Course unit code: TX00BP86

General information


Credits
5 ECTS

Objective

The student is able to apply basic rules of probability in simple applications. The student can list the most important discrete and continuous distributions and can apply them in problems of bio and food engineering. The student can explain the meaning of a confidence interval and can apply it in statistical reasoning. The student recognizes the most common statistical tests and can apply them in problems of bio and food engineering. The student is able to apply the principle of least squares in regression analysis, and he or she can interpret output of regression analysis software. The student can use R or Excel in statistical analyses.

Content

1. Different concepts of probability, and basic rules for calculating probabilities.
2. Combinatorics and factorial experimental designs.
3. Random variables and their most common distributions.
4. Laws of error propagation and estimation of measurement uncertainty.
5. Graphical representation of statistical data.
6. The idea of Monte Carlo simulation.
7. Confidence intervals and statistical reasoning using confidence intervals and the idea of statistical process control (SPC).
8. Statistical tests and their applications.
9. Regression analysis and its typical applications.
10. Introduction to analysis of variance and related experimental designs.
11. Using R and/or Excel in statistical analyses.

Qualifications

Fundamentals of Mathematics and Natural Sciences 1
Fundamentals of Mathematics and Natural Sciences 2

Assessment criteria, satisfactory (1)

1. The student can calculate probabilities for given simple events.
2. The student is able to construct factorial designs of experiments, and to calculate numbers of permutations and combinations.
3. The student recognizes binomial, Poisson and normal distributions, and he or she can apply the rules of thumb of the normal distribution in estimating normal probabilities.
4. The student can approximate the standard measurement uncertainty of simple expressions of measurement results.
5. The student can plot histograms and scatter plots of statistical data.
6. —
7. The student can calculate confidence intervals for expected values and for variances in typical applications in the field.
8. The student can make the correct conclusion of a statistical test at given level of significance when the null hypothesis and the p-value are given.
9. The student can apply linear regression of one variable in simple problems, e.g. calibration
10. —
11. The student can use R or Excel in elementary statistical analyses.

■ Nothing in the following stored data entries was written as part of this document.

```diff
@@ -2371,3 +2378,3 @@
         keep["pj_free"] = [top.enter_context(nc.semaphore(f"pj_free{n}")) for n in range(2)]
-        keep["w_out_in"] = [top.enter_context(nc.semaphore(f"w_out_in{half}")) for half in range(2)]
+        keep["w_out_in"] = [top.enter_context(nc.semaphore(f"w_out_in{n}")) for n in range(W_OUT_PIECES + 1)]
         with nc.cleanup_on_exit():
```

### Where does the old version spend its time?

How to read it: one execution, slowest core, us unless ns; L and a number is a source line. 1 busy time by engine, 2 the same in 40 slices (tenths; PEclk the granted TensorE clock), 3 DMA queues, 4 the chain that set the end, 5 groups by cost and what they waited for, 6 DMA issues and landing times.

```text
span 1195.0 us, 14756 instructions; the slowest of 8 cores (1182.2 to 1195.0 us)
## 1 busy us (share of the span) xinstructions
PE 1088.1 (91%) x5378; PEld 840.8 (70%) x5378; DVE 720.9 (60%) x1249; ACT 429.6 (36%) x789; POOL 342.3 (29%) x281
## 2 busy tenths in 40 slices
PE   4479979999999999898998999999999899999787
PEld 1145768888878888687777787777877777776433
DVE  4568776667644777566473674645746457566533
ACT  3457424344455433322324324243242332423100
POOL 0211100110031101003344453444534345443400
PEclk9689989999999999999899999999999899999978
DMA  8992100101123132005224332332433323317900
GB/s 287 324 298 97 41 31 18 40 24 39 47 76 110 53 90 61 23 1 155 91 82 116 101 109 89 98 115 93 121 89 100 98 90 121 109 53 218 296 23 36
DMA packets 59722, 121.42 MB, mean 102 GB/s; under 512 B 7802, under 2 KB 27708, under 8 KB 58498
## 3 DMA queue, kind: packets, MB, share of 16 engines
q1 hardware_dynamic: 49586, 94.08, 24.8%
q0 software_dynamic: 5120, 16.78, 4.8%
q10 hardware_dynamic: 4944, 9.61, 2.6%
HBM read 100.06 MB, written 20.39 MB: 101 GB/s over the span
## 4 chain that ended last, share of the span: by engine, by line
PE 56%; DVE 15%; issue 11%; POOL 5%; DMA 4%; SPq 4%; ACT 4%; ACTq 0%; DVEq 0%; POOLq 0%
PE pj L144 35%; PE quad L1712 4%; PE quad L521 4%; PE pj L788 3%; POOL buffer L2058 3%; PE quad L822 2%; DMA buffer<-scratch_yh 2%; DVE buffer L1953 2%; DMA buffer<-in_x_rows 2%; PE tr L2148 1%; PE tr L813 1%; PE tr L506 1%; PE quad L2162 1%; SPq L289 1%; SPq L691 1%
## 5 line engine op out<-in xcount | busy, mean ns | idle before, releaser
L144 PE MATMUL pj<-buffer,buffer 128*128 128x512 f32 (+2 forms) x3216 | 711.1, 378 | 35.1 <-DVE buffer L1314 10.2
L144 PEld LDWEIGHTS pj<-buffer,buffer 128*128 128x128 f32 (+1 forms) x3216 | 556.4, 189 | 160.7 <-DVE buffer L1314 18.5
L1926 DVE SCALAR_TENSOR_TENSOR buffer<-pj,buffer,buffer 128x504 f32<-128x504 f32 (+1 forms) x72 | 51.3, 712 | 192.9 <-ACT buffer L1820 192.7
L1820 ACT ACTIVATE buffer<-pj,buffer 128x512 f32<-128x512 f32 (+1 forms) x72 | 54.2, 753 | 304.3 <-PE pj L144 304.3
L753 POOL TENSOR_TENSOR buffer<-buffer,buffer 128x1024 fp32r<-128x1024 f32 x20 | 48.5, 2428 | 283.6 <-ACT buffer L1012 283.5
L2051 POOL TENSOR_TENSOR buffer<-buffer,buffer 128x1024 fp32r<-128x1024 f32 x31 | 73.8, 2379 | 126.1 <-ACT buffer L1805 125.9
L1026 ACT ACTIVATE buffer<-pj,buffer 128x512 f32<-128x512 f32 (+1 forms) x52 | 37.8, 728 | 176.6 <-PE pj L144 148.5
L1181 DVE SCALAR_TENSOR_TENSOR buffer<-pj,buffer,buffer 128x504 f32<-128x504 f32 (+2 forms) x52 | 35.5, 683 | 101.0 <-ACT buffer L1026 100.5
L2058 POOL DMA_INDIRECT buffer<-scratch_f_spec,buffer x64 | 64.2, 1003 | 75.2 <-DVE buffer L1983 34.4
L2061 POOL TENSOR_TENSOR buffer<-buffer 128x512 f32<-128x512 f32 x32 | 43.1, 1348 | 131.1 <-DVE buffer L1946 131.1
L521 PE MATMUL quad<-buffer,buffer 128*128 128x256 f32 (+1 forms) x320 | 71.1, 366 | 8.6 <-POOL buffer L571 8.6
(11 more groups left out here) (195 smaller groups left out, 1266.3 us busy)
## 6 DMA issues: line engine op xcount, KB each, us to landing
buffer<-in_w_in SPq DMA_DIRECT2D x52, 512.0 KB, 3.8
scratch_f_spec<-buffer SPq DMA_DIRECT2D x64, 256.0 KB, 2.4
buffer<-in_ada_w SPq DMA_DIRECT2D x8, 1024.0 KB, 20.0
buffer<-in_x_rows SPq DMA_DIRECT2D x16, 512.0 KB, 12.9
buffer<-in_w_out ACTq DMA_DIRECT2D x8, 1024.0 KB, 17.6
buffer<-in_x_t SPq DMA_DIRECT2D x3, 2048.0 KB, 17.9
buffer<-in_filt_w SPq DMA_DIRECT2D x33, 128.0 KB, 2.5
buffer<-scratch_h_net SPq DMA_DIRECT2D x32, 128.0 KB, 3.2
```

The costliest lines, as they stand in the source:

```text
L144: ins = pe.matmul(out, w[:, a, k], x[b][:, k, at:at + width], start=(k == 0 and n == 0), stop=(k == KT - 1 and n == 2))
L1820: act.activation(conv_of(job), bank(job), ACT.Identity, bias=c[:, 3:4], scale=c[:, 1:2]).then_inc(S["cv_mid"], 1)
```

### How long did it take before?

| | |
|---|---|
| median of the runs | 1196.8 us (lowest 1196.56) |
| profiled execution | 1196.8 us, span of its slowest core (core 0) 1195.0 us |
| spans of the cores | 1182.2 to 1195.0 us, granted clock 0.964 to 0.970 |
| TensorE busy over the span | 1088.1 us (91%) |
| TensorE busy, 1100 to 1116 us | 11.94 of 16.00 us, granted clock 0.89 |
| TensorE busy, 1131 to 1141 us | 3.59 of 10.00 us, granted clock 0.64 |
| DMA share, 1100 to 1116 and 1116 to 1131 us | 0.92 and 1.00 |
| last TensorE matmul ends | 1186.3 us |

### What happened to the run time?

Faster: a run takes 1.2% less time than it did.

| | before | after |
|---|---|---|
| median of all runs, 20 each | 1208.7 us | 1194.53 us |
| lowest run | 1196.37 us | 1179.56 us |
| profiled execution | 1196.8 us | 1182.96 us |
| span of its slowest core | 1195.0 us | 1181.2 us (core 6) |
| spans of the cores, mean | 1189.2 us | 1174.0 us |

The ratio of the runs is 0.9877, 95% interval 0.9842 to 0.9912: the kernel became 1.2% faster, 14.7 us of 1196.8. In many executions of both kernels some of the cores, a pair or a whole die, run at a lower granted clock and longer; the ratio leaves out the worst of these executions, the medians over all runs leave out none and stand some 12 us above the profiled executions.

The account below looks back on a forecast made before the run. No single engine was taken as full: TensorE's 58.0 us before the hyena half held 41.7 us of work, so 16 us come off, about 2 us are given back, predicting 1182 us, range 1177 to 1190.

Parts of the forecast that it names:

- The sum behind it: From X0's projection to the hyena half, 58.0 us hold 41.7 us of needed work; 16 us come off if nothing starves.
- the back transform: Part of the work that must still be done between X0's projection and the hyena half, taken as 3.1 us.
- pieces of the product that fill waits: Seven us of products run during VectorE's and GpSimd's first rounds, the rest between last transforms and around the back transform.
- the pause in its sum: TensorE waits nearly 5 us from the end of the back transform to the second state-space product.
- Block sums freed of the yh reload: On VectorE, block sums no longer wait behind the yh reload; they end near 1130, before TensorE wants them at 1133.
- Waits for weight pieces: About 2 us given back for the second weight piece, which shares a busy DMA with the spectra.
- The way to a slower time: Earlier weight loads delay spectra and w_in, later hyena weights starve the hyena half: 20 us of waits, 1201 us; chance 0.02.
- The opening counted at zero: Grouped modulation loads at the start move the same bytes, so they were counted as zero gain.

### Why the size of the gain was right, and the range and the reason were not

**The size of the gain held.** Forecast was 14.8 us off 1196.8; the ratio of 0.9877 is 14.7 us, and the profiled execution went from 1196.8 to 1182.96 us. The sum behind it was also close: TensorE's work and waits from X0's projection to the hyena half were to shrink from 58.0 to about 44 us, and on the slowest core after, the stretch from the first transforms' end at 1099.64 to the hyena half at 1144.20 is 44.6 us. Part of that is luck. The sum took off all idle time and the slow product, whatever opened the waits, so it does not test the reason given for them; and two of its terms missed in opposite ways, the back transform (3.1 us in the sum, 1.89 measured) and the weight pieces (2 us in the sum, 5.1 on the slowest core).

Assessment criteria, good (3)

1. The student can calculate simple conditional probabilities.
2. —
3. The student can apply binomial and Poisson distributions in simple applications in bio and food engineering.
4. The student can approximate the standard measurement uncertainty in typical calculations appearing in the field.
5. The student can use R or Excel for visualizing statistical data.
6. The student can use Monte Carlo simulation in uncertainty estimation.
7. The student can calculate confidence intervals for differences of expected values.
8. The student can form statistical hypotheses and apply t- and F-tests in simple applications of the field.
9. The student can transform simple nonlinear dependences into a linear regression form.
10. —
11. The student can use R or Excel statistical tests, and in regression analyses.

Assessment criteria, excellent (5)

1. —
2. —
3. The student can apply binomial, Poisson and normal distributions in typical applications in the field.
4. —
5. —
6. —
7. The student can calculate confidence intervals for linear combinations of expected values.
8. The student can apply t- and F-tests in bio, chemical, material and food engineering.
9. The student can interpret results given by multiple linear regression.
10. The student can apply one-way analysis of variance, and is able to recognize experimental designs in which the method can be applied.
11. The student can write can simple R-programs (scripts or functions).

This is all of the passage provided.